Alien (1979)

Most movie lovers have been all of a flutter at the latest Prometheus trailers and being too impatient to wait until it hits the cinemas, I had to get my fix by indulging in a weekend of ‘Alien’ and ‘Aliens’. Both brilliant films in their own right, but the edge goes to Ridley Scott’s sci fi horror ‘Alien’ who introduced us to one of the scariest creatures in cinema history; just seeing the title sequence when i was young was enough to scare me.

We all know the story well enough as the opening sequence of the mining ship Nostromo floats sleepily through space as its crew wake from stasis, unknowingly to investigate a mysterious distress call. As a small party is sent to the derelict ship comprising of H.R Geiger’s amazingly designed interior, the inquisitive John Hurt, who just cant stop investigating, ends up incapacitated and carried back to the ship attached to a facehugger. Soon the facehugger drops off and everything is fine and dandy with everyone gathered round the lunch table: que one of the most iconic movie scenes ever, as the alien bursts through poor John’s chest, leaving everyone horrified. Ridley Scott cleverly shot this without the actor’s knowledge that large quantis of blood would also project out of the body and captured truely shocked reactions from the cast.
As the crew is picked off one by one by the merciless alien being, tensions reach tipping point at the shocking revealation crew member Ash is actually a emotionless android ordered to bring the alien back at the expense of the crew. So Ripley steps up to destroy the alien once and for all, but its not so easy.
Early on Ripley seems a minor role. Scott again engineered casting Ripley as, unkown actress at the time, Signourney Weaver against more established actors for the rest of the crew, played by the likes of Tom Skerrit, John Hurt and Ian Holm building the suspense as it becomes apparent no actor is safe in this film.

Ridley Scott’s creation is beautifully envisioned, the whole opening sequence moves serenly like a dream, as if Scott had to squeeze in all the tranquility and beauty of space, before you’re subjected to the planet’s cruel atmosphere and the eerie images of the derelict spacecraft holding its awful secrets inside. Even the scariest aspect of the film, the alien itself was ingeniously designed by Geiger, his disturbing designs created the perfect alien for a sophisticated horror film and Scott’s lighting and editing slowly reveals the alien’s unravelling form bit by bit, until the viewer is awarded with a full, yet brief, appearance at the end. Watching it now, some alien shots are noticable as a man in a suit hidden by shadows, but lets not forget this is a 32 year old film that still looks ahead of its time. I’m also a firm beliver that to create great suspense and deliver true fear, if delivered right, less is more.

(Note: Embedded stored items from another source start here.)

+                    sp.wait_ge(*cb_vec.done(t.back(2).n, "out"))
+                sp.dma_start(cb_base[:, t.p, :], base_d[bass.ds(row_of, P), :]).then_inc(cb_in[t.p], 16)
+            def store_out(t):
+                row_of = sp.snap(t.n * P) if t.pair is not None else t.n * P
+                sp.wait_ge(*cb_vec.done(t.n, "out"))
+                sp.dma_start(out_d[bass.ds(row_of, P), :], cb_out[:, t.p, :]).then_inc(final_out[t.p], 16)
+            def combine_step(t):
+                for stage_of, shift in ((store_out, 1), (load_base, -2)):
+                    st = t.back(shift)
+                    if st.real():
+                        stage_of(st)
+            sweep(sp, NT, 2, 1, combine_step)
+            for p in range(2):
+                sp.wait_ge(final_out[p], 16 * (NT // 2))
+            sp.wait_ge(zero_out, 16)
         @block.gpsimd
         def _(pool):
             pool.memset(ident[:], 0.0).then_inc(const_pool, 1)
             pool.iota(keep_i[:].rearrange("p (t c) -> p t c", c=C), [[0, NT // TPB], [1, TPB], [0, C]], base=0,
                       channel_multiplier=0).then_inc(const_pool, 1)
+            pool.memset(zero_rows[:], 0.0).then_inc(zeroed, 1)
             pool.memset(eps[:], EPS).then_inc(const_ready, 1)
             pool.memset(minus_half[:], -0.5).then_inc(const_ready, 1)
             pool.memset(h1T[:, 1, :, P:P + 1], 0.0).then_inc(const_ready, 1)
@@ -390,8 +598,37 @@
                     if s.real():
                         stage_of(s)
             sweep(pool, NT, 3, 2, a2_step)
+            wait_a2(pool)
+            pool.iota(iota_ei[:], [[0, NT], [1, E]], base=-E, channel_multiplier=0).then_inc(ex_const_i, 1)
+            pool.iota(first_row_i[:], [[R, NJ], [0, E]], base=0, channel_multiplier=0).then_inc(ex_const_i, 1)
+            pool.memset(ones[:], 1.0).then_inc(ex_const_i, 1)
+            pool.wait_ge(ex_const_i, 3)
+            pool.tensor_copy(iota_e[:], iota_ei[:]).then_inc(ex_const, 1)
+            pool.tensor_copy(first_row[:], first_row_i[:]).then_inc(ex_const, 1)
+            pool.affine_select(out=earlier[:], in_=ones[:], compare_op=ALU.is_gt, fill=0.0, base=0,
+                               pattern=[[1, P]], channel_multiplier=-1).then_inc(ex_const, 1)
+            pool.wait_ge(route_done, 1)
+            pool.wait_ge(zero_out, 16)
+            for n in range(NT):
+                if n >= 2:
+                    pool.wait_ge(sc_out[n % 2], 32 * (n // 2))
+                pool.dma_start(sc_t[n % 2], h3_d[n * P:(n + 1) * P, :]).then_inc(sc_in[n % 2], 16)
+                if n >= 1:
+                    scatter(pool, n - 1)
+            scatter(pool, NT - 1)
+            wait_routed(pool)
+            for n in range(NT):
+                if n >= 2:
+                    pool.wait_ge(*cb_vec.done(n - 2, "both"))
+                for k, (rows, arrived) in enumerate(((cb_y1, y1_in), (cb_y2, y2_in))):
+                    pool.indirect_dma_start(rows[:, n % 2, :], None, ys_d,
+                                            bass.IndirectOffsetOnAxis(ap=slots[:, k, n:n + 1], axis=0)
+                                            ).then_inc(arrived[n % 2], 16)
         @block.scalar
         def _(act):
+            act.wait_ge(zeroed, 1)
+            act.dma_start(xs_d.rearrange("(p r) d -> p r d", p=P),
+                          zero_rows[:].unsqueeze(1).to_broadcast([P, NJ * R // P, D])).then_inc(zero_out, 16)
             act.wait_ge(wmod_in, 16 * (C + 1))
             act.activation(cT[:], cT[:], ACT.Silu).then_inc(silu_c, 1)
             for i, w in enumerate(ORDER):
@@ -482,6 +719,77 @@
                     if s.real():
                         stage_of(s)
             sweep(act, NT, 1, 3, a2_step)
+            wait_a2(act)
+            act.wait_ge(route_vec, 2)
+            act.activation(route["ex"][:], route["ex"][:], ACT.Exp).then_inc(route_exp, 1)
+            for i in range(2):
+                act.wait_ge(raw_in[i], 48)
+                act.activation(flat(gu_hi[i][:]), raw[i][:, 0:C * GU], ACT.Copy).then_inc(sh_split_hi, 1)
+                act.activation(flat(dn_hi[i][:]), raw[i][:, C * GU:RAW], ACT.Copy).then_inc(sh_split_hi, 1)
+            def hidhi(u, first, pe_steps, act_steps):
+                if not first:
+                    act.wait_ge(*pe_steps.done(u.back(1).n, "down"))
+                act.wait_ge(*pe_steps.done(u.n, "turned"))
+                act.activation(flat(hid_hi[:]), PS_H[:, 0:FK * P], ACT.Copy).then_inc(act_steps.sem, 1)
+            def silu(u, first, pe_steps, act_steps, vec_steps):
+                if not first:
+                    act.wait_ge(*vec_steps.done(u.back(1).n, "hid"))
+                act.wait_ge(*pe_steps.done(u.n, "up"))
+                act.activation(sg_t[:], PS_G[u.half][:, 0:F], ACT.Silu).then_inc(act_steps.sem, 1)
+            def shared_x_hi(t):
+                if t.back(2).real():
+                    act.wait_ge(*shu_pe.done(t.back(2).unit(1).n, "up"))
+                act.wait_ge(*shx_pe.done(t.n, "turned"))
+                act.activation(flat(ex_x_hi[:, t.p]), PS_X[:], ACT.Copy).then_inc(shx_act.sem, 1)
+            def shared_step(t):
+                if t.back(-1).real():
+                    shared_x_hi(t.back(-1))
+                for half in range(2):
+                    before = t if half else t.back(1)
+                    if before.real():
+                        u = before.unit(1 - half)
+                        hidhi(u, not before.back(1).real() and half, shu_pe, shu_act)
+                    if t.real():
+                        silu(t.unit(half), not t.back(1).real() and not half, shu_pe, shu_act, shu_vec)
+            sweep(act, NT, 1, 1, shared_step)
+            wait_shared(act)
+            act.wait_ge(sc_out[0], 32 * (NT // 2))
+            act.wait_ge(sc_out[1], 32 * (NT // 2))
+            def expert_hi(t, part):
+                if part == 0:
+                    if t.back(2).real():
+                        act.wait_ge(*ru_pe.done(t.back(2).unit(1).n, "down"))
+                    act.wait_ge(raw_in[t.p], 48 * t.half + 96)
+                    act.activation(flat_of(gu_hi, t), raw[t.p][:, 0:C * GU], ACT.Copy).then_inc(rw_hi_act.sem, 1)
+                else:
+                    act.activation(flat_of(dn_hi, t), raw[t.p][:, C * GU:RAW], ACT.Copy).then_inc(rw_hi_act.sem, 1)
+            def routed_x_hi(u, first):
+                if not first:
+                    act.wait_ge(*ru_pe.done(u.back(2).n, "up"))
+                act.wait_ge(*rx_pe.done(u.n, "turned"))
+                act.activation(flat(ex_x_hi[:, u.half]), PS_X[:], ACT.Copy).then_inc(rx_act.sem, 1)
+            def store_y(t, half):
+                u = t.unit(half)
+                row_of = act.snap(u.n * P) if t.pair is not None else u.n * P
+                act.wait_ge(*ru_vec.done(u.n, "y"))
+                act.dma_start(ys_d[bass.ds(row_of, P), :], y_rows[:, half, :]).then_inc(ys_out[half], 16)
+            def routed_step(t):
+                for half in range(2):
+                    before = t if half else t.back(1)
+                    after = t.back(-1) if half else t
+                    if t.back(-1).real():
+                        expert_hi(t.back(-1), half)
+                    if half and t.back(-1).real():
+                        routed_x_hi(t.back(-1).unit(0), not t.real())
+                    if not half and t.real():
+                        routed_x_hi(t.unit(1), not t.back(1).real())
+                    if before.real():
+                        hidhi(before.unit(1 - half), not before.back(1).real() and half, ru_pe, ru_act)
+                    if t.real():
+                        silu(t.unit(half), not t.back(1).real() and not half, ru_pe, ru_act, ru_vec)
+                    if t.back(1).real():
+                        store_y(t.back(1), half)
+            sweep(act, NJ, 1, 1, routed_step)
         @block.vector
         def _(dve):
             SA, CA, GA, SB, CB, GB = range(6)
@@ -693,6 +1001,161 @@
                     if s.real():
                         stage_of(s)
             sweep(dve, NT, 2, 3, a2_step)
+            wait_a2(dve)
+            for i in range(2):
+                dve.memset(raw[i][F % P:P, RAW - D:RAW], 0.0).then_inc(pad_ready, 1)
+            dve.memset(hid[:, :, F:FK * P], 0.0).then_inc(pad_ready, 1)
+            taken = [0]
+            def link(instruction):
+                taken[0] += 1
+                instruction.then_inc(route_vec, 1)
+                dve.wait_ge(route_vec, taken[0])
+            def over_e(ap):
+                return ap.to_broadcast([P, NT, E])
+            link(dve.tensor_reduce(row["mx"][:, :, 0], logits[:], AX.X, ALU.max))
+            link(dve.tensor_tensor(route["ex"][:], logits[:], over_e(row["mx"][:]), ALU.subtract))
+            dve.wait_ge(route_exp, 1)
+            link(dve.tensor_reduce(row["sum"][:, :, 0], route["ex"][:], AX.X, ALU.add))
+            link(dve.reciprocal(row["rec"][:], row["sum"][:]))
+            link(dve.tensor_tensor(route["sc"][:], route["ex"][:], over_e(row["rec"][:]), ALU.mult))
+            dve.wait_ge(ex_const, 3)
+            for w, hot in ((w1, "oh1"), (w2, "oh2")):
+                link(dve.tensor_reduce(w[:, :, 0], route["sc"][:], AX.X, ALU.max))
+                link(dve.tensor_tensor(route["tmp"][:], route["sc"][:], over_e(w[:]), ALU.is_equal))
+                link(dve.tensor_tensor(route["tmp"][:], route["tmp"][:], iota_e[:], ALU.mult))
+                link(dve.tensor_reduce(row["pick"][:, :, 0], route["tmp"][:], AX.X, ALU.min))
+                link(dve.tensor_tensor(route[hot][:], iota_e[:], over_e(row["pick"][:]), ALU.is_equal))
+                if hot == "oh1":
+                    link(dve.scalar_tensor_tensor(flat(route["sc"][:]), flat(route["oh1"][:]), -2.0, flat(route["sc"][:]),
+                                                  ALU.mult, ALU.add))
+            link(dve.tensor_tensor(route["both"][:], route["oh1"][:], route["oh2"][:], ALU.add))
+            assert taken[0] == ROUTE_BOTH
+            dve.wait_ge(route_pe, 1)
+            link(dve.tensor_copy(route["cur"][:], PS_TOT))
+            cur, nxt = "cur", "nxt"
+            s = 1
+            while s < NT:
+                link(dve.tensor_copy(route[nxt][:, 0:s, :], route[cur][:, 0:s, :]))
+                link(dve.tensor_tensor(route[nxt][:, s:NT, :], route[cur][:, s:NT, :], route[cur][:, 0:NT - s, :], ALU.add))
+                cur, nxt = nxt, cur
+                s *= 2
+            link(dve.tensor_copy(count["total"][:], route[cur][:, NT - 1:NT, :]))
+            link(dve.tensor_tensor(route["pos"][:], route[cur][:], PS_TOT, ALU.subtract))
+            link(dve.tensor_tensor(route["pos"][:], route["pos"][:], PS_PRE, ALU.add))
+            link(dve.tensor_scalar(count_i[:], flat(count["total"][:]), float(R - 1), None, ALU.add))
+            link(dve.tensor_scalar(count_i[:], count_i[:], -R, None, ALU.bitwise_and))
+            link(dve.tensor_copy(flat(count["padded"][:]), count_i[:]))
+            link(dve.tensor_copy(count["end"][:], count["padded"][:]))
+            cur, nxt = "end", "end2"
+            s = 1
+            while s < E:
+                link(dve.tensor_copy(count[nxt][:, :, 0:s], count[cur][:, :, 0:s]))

All this elevated the movie to a slick and smooth suspenseful horror teaming with special effects created to a budget of $8.4 million. Scott has admitted that the smaller budget pushed creativity in his film. The scene of the derelict spacecraft and alien remains, known as the ’space jockey’ looked like a vast set piece; in reality, only one wall of the alien craft was constructed and the space jockey would be rotated inbetween takes giving the impression of a whole room. Further creativity meant the autopsy of the face hugger used real shellfish for its insides adding to the realism.

For me, Alien is the scariest movie ever, it left a lasting effect on me in the 80s. Creating an absolute perfect monster and Scott’s ability to conceive a stylish, claustrophobic and tense atmosphere has made the Alien legend and franchise hold. As a sci fi film it excelled in creating a relasitic human world clashing against the surreal alien realities from the mind of Geiger. The film holds as a strong sci fi and horror movie; heres hoping Prometheus continues in its footsteps.

2 thoughts on “Alien (1979)”

  1. This is a well-structured review. I especially like your analysis of the casting and also the special effects employed in the film. Speaking of horror movies, have you seen The Exorcist and The Thing? Would love to hear your thoughts on these movies.

  2. Perfect review!!! Certainly a well written movie and directed how many more should be these days. How many movies do we now watch that you know the end story after the first 5 minutes.